A
delação premiada dos donos do Grupo J&F chamou atenção de advogados pela
eficiência. Os irmãos Joesley e Wesley Batista, donos da empresa, confessaram à
Procuradoria-Geral da República terem pagado cerca de R$ 600 milhões como
suborno a mais de 1,8 mil pessoas para facilitar os negócios de suas empresas.
Mas, como resolveram delatar outros envolvidos e pagar multa de R$ 110 milhões
cada um, receberam da PGR a garantia de que não serão mais denunciados, seus
processos serão perdoados e ainda garantiram a permissão de morar fora do
Brasil.
Fachin
não viu ilegalidades e nem inconstitucionalidades nos termos da delação da JBS.
O
acordo foi homologado pelo ministro Luiz Edson Fachin, relator dos processos no
Supremo Tribunal Federal, e não há muitas saídas jurídicas para questionar seus
termos – a jurisprudência do STF define que terceiros, ainda que acusados por
delatores, não têm interesse processual para questionar cláusulas de acordos de
delação. Mas criminalistas ouvidos pela ConJur acreditam que os envolvidos se
aproveitaram da falta de previsões legais concretas para assinar uma delação
desproporcional.
De
acordo com a cláusula 4ª do acordo, com a entrega de informações pelos irmãos,
a PGR oferece a eles “o benefício legal do não oferecimento de denúncia”. O
parágrafo único dessa cláusula diz que, “no caso de existirem investigação
criminal e/ou denúncias já oferecidas” em outras instâncias, o benefício dado
aos delatores será, “no caso das investigações, a imunidade”, e, no caso de
denúncias já oferecidas, “o perdão judicial”.
A
cláusula 10 é que permite que eles morem fora do Brasil. A proposta original da
dupla era que o acordo dissesse expressamente que a PGR não se oporia a que os
delatores fixassem residência em outro país. A PGR sugeriu mudar a redação
desse trecho para dizer que o Ministério Público Federal providenciará
quaisquer medidas de segurança exigidas pelos delatores, suas famílias e seus defensores.

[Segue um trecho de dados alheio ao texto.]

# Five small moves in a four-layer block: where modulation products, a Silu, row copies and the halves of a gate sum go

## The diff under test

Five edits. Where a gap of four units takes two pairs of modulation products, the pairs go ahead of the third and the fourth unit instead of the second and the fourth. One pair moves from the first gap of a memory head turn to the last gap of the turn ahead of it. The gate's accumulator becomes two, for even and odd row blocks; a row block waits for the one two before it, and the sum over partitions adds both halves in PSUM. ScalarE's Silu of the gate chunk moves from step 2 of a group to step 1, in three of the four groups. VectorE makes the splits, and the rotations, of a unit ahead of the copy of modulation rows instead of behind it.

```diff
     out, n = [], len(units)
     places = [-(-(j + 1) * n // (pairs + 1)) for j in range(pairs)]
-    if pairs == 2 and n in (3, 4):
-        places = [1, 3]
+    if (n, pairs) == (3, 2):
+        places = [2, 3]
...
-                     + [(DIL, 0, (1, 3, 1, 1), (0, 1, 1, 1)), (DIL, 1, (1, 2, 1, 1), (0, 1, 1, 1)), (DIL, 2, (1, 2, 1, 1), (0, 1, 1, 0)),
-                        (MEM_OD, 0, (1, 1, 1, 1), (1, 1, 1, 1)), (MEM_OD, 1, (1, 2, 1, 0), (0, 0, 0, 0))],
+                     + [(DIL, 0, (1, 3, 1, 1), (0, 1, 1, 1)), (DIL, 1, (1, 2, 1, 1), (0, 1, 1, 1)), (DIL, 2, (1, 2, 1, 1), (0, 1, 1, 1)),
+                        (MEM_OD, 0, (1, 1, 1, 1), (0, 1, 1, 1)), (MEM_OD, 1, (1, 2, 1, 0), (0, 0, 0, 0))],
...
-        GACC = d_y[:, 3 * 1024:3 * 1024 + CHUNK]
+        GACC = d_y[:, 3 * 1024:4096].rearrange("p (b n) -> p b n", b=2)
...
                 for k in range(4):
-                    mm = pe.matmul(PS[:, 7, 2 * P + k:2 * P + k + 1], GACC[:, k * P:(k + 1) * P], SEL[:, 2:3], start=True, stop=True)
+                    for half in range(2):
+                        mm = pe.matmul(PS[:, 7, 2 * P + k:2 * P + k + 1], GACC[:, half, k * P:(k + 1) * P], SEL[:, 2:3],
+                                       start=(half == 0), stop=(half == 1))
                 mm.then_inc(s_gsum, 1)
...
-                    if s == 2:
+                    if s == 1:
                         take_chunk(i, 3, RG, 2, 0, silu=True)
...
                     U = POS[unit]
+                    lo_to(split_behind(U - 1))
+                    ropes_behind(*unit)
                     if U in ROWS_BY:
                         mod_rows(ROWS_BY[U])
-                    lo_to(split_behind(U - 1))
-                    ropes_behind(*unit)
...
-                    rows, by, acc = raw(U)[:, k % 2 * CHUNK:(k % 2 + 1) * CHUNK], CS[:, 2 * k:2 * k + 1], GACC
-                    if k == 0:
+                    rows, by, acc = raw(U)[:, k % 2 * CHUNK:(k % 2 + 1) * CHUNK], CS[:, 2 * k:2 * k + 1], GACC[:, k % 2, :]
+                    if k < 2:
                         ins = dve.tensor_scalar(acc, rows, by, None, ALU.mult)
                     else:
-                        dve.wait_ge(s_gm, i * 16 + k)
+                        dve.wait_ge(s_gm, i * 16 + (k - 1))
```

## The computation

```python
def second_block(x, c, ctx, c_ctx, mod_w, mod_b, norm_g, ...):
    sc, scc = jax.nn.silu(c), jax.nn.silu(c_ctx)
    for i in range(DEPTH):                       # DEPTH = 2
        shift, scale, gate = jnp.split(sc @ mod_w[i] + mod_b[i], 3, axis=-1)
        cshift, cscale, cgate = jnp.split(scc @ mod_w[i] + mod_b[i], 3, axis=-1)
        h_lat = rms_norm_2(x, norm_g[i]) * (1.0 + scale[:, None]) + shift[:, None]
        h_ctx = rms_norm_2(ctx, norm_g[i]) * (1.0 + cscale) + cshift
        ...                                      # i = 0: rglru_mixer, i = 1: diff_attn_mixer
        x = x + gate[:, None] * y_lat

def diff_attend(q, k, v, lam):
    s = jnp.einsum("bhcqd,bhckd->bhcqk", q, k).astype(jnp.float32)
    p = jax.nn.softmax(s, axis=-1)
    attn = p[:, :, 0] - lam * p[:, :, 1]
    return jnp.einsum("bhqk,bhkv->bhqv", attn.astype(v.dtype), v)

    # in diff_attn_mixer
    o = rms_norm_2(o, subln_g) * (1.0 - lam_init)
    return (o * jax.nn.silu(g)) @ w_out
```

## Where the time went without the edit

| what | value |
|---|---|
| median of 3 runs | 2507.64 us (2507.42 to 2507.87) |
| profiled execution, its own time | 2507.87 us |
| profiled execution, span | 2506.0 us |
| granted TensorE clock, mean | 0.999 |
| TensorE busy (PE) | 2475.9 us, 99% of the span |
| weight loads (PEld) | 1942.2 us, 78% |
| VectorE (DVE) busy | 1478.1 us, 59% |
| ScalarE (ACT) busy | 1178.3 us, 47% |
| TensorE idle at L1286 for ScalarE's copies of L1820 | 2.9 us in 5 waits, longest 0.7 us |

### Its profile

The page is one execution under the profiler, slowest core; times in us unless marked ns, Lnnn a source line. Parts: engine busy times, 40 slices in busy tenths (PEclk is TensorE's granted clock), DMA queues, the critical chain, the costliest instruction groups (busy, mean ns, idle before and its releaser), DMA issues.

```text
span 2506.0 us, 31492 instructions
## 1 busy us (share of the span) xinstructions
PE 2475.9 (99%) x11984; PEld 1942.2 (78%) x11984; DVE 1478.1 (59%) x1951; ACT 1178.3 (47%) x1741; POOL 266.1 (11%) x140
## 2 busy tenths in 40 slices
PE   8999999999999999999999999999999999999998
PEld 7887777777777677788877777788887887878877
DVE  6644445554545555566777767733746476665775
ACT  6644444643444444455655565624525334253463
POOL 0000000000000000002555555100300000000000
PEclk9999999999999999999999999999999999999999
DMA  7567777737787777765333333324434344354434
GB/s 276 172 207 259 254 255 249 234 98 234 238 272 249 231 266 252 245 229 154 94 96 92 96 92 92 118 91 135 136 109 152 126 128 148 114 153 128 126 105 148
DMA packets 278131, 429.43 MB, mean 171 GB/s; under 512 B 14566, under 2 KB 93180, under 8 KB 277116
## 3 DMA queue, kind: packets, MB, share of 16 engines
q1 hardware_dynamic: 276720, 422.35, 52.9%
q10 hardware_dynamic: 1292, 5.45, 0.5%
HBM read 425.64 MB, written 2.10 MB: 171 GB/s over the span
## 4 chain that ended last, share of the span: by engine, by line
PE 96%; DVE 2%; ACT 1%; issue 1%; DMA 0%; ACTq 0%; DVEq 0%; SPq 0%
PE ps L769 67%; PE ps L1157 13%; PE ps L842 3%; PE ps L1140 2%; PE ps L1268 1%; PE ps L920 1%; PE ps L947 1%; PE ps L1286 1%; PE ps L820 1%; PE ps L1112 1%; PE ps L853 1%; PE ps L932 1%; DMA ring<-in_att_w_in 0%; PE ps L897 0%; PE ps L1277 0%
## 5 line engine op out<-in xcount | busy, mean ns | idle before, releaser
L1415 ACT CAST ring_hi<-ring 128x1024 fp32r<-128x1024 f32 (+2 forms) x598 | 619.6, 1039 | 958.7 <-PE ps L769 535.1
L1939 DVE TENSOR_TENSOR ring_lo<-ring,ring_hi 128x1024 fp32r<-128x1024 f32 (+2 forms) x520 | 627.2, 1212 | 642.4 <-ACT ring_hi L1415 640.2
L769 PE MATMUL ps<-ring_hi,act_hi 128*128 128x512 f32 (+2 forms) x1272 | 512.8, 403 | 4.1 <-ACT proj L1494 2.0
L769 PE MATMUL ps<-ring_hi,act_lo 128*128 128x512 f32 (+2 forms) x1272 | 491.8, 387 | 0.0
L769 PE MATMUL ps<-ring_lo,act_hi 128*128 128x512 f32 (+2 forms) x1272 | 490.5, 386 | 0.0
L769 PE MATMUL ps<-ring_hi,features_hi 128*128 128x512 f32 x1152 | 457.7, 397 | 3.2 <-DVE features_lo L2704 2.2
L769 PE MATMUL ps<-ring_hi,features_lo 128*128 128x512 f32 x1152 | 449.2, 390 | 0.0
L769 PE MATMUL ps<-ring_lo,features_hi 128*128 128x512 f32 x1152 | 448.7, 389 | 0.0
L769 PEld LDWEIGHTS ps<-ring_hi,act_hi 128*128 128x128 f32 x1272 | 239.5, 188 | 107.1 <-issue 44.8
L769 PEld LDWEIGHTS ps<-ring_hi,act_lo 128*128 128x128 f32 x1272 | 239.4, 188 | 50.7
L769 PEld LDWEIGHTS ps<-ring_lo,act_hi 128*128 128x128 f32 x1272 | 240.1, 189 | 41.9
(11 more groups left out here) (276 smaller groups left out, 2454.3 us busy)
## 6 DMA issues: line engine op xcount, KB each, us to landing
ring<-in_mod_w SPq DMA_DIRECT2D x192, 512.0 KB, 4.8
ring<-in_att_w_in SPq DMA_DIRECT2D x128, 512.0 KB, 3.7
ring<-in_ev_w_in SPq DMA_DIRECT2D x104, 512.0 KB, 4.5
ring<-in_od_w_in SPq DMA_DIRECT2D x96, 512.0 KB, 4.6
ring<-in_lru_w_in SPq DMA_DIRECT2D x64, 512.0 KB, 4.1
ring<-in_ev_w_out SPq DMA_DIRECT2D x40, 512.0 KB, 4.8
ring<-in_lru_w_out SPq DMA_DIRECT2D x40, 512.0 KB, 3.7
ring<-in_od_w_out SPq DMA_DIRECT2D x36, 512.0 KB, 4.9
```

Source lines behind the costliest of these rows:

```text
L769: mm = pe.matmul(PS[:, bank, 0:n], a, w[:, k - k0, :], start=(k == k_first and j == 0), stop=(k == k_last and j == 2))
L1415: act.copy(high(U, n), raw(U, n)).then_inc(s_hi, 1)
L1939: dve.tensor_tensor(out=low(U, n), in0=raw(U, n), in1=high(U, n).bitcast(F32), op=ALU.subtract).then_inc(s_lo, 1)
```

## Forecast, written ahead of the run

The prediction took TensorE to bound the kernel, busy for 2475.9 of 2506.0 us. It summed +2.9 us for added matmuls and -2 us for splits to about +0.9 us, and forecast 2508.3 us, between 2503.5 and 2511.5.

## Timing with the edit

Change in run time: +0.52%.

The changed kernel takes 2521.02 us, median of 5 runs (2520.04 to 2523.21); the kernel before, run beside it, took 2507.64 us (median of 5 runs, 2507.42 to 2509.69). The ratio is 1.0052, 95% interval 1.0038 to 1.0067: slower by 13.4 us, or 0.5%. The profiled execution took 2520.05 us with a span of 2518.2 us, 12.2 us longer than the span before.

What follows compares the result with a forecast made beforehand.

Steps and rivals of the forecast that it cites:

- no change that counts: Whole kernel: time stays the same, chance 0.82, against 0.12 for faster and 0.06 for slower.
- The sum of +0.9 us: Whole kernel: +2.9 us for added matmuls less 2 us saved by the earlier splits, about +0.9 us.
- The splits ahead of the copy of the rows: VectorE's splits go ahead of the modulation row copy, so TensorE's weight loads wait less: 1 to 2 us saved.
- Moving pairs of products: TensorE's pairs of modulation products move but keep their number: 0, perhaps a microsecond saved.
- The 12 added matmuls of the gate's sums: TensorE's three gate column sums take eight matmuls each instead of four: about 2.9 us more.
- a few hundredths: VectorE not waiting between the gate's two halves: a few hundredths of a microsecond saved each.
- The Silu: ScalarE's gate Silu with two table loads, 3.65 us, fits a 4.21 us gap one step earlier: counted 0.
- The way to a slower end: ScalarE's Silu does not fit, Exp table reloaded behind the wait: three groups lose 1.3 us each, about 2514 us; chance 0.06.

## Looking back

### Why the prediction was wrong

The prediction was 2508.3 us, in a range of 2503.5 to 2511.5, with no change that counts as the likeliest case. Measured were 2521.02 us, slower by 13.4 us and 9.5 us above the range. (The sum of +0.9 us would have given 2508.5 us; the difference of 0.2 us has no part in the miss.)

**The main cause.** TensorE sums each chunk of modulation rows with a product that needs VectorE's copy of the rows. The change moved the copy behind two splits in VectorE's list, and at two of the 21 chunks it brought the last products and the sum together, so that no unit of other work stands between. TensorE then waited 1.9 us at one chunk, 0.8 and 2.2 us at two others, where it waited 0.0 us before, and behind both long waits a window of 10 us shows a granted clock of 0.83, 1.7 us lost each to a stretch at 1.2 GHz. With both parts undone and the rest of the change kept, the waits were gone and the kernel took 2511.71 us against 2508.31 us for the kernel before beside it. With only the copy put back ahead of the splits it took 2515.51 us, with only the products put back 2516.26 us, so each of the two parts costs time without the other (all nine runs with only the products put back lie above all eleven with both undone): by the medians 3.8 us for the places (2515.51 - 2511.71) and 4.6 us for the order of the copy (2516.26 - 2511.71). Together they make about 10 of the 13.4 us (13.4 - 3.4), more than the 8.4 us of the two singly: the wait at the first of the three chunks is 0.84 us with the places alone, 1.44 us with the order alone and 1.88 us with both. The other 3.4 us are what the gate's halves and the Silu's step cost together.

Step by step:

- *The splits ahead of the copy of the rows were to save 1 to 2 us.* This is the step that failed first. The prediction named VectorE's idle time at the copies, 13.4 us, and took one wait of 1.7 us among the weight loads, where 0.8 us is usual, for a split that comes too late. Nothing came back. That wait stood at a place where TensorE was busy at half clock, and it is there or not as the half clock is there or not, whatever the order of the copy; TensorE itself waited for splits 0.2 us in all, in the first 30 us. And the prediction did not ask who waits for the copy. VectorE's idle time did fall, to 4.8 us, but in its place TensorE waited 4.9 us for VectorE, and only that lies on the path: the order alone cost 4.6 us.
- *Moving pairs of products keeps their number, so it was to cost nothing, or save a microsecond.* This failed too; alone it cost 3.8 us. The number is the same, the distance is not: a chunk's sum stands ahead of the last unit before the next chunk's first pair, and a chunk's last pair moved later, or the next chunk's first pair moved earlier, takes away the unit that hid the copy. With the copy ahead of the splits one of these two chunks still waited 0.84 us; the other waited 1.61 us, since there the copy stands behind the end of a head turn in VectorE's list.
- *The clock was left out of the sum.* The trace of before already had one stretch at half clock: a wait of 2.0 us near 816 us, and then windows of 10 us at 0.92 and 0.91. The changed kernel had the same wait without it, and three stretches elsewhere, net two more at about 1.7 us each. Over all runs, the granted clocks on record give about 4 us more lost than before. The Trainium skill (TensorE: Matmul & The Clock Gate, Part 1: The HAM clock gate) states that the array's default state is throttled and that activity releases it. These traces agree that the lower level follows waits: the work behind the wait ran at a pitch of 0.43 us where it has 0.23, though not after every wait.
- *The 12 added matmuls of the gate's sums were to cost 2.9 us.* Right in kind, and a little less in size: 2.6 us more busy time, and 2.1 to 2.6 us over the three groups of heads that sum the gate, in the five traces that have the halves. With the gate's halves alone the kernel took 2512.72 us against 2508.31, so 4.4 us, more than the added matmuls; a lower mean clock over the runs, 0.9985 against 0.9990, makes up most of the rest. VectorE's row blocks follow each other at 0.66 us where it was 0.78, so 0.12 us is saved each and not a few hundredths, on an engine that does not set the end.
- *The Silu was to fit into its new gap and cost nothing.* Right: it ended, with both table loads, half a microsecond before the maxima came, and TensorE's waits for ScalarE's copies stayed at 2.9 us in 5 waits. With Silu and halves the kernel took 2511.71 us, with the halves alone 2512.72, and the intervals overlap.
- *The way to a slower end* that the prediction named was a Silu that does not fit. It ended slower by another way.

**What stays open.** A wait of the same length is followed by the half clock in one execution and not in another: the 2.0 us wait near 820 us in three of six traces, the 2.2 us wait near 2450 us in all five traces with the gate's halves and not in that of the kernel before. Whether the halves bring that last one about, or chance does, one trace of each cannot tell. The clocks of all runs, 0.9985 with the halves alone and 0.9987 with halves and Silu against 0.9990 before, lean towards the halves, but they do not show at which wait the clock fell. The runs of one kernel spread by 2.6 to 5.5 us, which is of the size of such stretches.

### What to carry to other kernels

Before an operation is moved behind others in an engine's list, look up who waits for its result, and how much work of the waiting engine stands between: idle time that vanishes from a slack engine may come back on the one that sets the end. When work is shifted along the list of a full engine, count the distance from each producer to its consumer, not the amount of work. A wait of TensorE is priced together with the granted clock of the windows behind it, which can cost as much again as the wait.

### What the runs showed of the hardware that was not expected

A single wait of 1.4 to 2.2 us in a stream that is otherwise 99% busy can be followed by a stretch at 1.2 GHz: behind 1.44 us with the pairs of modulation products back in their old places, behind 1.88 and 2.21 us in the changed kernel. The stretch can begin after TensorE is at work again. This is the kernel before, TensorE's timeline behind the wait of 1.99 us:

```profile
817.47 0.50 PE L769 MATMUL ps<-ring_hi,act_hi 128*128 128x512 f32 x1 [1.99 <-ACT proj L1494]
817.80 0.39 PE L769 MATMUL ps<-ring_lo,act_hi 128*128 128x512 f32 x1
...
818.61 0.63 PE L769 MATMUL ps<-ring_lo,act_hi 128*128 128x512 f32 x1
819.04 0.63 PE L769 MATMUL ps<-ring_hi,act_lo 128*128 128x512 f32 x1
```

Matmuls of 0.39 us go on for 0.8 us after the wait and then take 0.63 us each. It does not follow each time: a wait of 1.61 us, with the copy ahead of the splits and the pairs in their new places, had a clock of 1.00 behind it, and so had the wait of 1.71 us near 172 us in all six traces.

E já foi divulgado para a TV Globo que os irmãos vêm sofrendo ameaças por causa
do que contaram à Justiça.
O
problema está na adequação da realidade à norma. A Lei das Organizações
Criminosas, que sistematizou a delação premiada no Brasil, só prevê o não
oferecimento de denúncia em dois casos: se o delator em questão for o primeiro
a fazer o acordo e se ele não for o líder da organização criminosa, conforme
dizem os dois incisos do parágrafo 4º do artigo 4º da lei.
Ineditismo
dos fatos levados por delatores à PGR justifica perdão judicial, afirma Janot.
No
pedido de homologação do acordo enviado a Fachin, o procurador-geral, Rodrigo
Janot, afirma que, “em razão do ineditismo” dos fatos descritos pelos
delatores, “a premiação pactuada entre as partes signatárias dos acordos foi o
não oferecimento de denúncia em face dos colaboradores”.
Fachin
não entrou em grandes discussões jurídicas na análise do pedido de homologação.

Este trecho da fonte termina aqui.